◆ Task instructions
In the records below, find each line holding the word "these" and copy it.

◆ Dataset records
<<<<

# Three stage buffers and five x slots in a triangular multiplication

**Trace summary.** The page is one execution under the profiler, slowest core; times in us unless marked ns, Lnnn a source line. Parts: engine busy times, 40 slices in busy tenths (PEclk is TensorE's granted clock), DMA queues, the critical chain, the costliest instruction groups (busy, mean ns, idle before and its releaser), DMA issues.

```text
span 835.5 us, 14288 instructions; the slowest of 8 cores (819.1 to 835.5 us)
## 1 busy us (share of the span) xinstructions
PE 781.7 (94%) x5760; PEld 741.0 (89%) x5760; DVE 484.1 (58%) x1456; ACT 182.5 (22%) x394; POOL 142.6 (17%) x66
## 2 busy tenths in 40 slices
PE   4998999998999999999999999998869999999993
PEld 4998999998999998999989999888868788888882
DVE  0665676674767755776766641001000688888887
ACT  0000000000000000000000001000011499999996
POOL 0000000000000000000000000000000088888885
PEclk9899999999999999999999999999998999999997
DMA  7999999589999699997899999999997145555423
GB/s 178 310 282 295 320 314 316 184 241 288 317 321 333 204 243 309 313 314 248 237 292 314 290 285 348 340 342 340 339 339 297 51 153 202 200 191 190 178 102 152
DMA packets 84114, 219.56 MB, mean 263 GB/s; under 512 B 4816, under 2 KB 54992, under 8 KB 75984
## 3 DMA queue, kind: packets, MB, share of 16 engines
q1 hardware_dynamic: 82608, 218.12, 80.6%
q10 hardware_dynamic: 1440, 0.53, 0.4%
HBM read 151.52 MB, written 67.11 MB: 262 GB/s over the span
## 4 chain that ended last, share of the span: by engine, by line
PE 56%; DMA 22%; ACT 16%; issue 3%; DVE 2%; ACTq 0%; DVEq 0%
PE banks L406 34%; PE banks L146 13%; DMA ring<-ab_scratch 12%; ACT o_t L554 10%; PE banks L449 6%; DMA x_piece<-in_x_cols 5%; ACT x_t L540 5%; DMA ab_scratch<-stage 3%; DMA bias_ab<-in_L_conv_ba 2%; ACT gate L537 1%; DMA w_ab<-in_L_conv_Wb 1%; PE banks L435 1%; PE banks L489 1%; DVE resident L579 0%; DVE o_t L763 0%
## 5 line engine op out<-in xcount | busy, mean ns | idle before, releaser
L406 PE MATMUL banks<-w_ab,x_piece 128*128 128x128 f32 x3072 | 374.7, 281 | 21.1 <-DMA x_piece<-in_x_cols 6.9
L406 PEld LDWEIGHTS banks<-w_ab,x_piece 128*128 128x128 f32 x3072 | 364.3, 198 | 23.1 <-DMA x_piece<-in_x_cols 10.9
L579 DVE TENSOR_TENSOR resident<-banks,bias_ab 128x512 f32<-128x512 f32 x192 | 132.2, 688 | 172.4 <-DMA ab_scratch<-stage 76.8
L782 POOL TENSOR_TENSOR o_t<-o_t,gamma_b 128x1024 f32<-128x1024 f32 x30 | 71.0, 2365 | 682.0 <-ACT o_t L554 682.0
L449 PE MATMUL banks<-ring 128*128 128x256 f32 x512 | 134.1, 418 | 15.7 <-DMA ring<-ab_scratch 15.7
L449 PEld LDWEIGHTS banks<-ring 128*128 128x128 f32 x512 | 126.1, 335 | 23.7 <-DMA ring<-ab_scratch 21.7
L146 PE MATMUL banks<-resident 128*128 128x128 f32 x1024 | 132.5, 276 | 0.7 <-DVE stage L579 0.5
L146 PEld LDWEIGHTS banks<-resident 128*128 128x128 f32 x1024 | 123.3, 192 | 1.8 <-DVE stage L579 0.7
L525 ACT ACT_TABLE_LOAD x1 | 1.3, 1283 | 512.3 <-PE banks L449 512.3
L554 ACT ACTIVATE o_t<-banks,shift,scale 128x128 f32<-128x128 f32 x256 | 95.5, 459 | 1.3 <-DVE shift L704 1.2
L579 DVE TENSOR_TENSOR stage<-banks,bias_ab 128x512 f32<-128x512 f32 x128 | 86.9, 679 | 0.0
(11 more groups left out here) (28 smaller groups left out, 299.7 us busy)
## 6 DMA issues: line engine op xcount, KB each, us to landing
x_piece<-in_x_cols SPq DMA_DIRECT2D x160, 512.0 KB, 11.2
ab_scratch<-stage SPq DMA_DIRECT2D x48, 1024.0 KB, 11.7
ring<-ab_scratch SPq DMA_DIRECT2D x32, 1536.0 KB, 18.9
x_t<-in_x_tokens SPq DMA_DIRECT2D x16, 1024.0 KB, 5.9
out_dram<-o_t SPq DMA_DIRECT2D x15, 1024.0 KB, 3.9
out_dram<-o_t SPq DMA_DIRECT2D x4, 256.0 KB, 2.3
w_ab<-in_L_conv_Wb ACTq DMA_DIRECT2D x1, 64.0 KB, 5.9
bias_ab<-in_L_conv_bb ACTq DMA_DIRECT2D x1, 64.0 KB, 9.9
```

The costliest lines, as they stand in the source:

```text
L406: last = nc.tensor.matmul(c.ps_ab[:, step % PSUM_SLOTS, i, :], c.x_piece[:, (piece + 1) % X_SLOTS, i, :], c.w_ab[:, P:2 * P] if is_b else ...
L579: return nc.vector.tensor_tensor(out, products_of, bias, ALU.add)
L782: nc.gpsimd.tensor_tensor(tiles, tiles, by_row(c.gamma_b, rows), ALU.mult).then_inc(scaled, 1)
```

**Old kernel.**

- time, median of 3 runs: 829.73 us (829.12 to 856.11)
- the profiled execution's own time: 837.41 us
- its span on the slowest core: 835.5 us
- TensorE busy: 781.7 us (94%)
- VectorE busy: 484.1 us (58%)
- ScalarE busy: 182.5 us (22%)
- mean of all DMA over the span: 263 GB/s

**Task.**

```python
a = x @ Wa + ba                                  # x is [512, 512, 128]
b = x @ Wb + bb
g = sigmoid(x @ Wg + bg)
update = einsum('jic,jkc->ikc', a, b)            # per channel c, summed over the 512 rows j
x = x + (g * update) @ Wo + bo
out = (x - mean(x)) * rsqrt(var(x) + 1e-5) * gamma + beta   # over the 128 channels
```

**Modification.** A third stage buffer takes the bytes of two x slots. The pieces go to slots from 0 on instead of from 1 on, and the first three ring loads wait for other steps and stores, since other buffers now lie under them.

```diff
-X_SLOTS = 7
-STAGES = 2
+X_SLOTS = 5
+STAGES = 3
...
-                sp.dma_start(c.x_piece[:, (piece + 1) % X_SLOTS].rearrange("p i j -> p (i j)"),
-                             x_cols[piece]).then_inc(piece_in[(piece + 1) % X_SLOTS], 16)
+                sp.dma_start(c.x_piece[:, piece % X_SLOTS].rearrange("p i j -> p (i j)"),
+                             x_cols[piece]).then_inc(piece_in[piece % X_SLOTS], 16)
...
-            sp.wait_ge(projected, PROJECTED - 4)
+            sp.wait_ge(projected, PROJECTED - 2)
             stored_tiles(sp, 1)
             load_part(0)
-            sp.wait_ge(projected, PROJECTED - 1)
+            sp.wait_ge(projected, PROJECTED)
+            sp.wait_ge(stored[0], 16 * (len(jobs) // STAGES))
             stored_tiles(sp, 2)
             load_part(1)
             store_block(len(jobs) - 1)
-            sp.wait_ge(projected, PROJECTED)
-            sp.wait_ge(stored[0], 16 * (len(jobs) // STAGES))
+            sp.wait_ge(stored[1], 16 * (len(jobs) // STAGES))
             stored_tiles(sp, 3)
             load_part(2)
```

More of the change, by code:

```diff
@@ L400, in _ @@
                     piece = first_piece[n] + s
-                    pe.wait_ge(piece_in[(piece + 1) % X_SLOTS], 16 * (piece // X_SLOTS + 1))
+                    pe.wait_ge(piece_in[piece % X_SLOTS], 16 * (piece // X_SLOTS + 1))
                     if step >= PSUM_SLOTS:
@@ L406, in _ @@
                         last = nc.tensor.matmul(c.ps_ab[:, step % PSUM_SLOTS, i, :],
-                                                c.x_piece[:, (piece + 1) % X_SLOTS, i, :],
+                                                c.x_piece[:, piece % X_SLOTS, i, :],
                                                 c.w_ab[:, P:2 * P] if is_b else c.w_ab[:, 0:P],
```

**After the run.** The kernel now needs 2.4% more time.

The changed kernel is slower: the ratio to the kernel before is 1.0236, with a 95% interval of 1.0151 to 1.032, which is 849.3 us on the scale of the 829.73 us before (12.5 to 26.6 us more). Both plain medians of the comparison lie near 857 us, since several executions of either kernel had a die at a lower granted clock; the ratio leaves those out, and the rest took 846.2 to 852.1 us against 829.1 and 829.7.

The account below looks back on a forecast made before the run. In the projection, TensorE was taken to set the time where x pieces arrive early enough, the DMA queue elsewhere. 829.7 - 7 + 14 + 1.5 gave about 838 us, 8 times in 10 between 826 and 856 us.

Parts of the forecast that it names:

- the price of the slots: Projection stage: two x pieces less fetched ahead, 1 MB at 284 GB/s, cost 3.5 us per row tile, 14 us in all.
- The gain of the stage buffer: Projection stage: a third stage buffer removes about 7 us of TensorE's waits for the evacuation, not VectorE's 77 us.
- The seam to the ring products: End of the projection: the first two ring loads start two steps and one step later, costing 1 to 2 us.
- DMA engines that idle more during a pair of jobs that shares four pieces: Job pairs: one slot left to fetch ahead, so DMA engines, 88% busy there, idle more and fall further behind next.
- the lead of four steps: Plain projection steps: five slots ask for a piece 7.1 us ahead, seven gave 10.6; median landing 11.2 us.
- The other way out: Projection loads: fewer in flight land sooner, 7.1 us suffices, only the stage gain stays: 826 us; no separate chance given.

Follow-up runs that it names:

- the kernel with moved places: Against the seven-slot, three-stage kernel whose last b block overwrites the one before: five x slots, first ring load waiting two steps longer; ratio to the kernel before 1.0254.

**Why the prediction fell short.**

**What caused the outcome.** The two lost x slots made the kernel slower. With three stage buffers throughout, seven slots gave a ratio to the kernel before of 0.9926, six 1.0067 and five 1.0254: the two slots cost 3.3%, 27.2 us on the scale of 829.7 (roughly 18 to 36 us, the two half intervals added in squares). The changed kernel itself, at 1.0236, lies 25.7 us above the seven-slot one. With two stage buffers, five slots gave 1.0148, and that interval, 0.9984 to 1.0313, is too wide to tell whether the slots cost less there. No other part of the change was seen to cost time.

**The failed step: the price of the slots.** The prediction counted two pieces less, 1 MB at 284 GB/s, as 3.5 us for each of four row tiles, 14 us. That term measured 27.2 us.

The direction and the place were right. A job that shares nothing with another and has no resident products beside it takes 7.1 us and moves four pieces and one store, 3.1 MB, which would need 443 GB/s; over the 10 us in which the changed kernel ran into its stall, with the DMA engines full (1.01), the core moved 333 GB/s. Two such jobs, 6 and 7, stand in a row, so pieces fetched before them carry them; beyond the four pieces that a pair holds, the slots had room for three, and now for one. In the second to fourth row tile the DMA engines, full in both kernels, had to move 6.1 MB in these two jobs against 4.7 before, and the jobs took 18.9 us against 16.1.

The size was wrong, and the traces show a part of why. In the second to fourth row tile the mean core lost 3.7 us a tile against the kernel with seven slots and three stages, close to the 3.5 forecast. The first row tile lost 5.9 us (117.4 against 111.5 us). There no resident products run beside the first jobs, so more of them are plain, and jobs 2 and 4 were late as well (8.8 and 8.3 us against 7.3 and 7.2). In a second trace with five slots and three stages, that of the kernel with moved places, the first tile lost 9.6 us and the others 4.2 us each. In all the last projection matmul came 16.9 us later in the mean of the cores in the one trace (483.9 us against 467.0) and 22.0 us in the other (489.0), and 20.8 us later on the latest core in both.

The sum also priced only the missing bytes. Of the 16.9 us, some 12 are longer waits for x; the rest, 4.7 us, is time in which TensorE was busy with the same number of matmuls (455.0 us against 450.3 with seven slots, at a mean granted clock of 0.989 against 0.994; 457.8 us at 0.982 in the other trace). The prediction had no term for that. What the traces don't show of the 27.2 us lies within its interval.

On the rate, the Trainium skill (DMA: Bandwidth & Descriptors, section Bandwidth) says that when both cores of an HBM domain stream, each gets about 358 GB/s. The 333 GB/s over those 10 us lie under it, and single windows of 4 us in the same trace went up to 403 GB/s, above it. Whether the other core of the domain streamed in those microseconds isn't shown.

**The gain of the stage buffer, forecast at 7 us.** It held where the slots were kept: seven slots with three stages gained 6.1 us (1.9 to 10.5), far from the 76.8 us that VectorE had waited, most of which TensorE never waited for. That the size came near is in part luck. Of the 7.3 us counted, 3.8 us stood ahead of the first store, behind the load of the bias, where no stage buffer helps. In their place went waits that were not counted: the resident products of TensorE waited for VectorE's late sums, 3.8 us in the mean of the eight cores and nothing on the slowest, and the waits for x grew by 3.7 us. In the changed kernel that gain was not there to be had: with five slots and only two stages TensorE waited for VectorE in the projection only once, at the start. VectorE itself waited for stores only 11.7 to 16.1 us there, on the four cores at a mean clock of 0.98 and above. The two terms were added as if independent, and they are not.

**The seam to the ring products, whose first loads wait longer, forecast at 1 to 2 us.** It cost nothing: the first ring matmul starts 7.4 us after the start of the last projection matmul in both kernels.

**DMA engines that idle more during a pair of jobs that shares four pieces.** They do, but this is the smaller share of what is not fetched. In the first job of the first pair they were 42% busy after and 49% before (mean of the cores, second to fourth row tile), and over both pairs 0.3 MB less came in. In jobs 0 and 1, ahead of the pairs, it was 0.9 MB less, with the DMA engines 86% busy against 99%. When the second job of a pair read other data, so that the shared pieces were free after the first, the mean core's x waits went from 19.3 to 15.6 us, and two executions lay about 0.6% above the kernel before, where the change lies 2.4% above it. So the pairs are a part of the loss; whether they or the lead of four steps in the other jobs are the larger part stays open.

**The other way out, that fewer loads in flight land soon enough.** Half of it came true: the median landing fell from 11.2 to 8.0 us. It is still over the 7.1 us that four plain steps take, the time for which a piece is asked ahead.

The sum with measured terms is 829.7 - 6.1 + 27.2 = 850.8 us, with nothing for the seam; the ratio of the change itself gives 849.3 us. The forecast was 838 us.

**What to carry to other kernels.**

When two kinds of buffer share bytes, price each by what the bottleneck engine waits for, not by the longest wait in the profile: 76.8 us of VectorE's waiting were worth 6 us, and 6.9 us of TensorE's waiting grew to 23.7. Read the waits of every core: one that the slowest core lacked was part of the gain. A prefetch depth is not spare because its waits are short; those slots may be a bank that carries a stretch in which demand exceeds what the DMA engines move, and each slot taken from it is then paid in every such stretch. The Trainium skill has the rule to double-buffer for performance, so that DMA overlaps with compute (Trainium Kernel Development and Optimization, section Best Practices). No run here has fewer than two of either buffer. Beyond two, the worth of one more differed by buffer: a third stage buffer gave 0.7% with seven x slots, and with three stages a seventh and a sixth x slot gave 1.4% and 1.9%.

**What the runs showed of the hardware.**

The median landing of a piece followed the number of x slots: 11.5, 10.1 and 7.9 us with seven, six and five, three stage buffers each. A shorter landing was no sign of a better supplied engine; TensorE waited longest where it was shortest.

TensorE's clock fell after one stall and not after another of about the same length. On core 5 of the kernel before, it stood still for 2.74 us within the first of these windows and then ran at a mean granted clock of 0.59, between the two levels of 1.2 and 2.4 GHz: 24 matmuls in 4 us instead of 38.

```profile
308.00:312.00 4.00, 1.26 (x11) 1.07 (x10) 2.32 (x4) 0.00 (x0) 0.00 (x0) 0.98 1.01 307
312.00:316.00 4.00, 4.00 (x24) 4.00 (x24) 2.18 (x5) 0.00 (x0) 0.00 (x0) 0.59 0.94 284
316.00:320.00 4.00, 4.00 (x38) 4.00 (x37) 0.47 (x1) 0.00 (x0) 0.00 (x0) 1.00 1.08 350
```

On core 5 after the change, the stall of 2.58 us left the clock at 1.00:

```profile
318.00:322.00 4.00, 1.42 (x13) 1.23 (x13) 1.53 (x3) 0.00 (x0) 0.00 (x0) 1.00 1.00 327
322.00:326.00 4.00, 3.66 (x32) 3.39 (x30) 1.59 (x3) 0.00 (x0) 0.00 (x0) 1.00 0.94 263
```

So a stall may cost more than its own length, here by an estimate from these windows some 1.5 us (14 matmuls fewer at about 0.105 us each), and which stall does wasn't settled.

>>>>

◆ Task solution
The direction and the place were right. A job that shares nothing with another and has no resident products beside it takes 7.1 us and moves four pieces and one store, 3.1 MB, which would need 443 GB/s; over the 10 us in which the changed kernel ran into its stall, with the DMA engines full (1.01), the core moved 333 GB/s. Two such jobs, 6 and 7, stand in a row, so pieces fetched before them carry them; beyond the four pieces that a pair holds, the slots had room for three, and now for one. In the second to fourth row tile the DMA engines, full in both kernels, had to move 6.1 MB in these two jobs against 4.7 before, and the jobs took 18.9 us against 16.1.
TensorE's clock fell after one stall and not after another of about the same length. On core 5 of the kernel before, it stood still for 2.74 us within the first of these windows and then ran at a mean granted clock of 0.59, between the two levels of 1.2 and 2.4 GHz: 24 matmuls in 4 us instead of 38.
So a stall may cost more than its own length, here by an estimate from these windows some 1.5 us (14 matmuls fewer at about 0.105 us each), and which stall does wasn't settled.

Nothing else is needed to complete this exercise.